İnanıyorum ki; Cumhuriyet Türkiye’sinin en büyük eksiği…

İslâm’ı yaşamadan dünyevi düzeni kuramayanlar din ile dünya ilişkilerinden hepimizi uzaklaştırdılar.

Yüce Yaradan’ın “Oku” emrinin gereğini bile çok gördüler...

Ne emrediyor Yüce Yaradan:

"Yaratan Rabbinin adıyla oku!"

"Oku! Kalemle (yazmayı) öğreten, (böylece) insana bilmediğini bildiren Rabbin sonsuz kerem sahibidir."

Peki gerçekten bu emri yerine getirip okuduğumuzu anlıyor ve anlatıyor muyuz?

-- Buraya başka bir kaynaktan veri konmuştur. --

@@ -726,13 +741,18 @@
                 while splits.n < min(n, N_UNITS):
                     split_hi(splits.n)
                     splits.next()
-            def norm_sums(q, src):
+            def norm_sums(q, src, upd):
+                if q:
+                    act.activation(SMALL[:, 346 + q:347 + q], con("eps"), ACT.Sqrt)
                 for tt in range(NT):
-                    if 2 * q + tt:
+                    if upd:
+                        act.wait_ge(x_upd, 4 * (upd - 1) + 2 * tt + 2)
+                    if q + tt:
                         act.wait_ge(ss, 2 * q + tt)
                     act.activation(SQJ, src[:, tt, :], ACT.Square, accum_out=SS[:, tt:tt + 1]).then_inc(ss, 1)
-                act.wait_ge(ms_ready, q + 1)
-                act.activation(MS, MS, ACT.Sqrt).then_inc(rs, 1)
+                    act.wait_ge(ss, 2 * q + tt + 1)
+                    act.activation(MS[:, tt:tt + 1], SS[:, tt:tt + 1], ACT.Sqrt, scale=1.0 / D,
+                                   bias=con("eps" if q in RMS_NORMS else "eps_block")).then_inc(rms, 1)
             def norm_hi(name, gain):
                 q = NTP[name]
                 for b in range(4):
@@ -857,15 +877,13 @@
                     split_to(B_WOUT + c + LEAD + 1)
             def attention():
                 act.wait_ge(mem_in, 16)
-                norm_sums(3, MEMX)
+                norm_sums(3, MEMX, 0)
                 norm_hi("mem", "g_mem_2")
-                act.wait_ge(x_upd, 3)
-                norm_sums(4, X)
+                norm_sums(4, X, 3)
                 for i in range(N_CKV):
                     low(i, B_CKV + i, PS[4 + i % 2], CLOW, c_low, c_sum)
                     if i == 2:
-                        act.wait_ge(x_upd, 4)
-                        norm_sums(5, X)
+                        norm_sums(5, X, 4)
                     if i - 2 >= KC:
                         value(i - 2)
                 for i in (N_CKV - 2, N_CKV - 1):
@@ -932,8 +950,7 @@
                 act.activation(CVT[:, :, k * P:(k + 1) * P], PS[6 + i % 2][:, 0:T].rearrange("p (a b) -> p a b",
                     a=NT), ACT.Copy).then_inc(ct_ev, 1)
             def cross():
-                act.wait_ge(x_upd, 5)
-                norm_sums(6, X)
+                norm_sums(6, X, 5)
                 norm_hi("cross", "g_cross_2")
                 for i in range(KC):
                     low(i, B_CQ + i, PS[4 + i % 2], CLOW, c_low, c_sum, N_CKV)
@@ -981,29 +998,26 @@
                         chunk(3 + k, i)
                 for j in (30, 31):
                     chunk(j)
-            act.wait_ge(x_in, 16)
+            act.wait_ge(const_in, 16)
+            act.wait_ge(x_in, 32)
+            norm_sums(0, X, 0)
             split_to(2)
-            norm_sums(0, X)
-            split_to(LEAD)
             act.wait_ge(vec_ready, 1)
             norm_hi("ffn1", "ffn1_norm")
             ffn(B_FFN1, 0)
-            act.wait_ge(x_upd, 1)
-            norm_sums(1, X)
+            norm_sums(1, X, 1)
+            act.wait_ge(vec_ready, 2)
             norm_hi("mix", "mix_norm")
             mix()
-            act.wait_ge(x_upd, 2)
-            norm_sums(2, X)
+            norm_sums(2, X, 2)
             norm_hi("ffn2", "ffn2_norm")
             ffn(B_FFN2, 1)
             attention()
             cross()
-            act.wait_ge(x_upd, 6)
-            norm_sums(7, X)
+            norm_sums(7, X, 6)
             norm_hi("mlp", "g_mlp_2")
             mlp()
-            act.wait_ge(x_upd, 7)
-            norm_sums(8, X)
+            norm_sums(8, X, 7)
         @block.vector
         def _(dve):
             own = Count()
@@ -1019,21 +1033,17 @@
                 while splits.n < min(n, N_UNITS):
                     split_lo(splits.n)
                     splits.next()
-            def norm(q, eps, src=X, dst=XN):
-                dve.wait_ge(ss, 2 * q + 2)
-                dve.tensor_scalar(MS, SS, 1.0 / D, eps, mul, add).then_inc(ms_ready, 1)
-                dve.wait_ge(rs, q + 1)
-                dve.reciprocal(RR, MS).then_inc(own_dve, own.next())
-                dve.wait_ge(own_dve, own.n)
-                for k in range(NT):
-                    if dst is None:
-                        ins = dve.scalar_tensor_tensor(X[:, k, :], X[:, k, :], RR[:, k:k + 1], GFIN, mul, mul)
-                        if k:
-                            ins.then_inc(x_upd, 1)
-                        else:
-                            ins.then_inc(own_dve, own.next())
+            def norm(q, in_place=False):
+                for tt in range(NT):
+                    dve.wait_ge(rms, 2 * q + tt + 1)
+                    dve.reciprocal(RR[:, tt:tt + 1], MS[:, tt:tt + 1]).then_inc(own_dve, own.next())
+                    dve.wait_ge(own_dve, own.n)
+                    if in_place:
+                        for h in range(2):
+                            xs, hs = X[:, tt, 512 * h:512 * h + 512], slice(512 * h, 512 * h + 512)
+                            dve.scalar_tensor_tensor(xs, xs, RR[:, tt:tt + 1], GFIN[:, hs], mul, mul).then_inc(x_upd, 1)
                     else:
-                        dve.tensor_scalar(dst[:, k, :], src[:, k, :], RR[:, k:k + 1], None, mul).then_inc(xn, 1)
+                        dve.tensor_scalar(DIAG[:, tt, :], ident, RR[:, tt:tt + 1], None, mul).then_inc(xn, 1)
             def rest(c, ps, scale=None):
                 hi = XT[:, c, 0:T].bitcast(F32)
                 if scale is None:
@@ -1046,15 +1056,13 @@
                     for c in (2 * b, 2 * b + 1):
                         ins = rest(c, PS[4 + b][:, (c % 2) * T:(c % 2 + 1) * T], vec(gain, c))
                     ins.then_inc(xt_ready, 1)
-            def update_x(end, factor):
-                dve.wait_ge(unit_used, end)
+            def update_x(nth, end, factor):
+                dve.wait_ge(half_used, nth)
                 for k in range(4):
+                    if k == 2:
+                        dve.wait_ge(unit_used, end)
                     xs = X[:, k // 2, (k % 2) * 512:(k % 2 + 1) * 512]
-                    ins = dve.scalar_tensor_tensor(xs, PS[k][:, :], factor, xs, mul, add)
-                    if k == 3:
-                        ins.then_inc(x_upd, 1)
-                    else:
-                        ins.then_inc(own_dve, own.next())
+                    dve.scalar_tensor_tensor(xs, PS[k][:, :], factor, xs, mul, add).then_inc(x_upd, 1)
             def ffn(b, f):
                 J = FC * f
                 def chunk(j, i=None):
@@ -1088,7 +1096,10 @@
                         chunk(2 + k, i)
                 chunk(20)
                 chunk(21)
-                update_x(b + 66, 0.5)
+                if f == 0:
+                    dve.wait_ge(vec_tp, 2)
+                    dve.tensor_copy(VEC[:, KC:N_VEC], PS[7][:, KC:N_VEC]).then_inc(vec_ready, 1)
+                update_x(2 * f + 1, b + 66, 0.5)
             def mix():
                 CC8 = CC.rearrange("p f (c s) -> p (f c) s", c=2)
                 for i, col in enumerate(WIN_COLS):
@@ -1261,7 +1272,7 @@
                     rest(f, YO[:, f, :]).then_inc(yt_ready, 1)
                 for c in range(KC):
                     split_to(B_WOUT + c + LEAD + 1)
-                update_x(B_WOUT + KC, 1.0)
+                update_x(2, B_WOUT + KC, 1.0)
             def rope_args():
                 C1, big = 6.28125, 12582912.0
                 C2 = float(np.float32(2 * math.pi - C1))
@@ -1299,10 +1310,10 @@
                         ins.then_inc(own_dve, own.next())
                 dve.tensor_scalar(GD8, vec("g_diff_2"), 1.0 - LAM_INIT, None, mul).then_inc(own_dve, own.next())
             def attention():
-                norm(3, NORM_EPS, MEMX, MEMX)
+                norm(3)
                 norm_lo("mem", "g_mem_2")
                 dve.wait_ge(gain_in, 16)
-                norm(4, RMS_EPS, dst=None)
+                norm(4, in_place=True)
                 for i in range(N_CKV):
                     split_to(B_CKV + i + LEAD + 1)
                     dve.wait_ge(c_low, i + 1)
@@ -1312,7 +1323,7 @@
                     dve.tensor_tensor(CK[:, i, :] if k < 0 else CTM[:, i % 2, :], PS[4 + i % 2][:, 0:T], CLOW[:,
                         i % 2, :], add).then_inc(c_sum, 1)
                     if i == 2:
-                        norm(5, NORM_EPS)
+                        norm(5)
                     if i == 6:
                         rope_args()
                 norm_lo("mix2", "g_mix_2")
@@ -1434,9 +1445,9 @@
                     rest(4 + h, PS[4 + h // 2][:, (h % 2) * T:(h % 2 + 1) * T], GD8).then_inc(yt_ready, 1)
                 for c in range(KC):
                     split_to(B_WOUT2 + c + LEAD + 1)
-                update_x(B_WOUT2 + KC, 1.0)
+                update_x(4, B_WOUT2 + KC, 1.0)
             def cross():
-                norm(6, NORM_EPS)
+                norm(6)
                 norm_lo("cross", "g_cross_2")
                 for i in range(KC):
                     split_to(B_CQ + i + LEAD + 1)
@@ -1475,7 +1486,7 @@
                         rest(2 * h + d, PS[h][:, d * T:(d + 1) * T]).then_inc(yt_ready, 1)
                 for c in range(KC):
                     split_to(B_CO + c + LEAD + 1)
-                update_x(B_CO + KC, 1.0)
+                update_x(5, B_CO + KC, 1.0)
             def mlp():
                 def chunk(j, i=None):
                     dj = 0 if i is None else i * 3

Cami toplumlu bir toplum öneriyorlar ama cemaatin birbiriyle selamlaşmadan camilere girip çıktıklarından bihaberler!

Yaşadığımız acı ve sıkıntılardan kurtulup huzur ve barışı tesis etmenin tek yolunun hileden hurdadan uzak doğruları haykırmak olduğunu herkes idrak edebilmelidir.

Bunun için de İslam’ı doğru öğrenmek ve yaşamak mecburiyetindeyiz.

Mukaddes değerlerimizi istismar edenlerden bıktık ama onları dediğine inanmaktan ne acıdır ki bıkmadık.

Güç ve çıkar devşirmeye çalışanların cirit atmasının nedenini Diyanet İşleri Başkanlığımızın iyi analiz etmesinin artık tam zamanı.

İnsanlığa rehber olarak gönderilen yüce kitabımız Kur’an-ı Kerim’deki ışıklarından ezberci bir toplumun faydalanamayacağını artık görmenin tam zamanı…

Hayata riyasız bakabilmek, İslam’a ve mensup olduğu Türk milletine vefa ile bağlanan nesiller görmek istiyor isek vakit bu vakittir.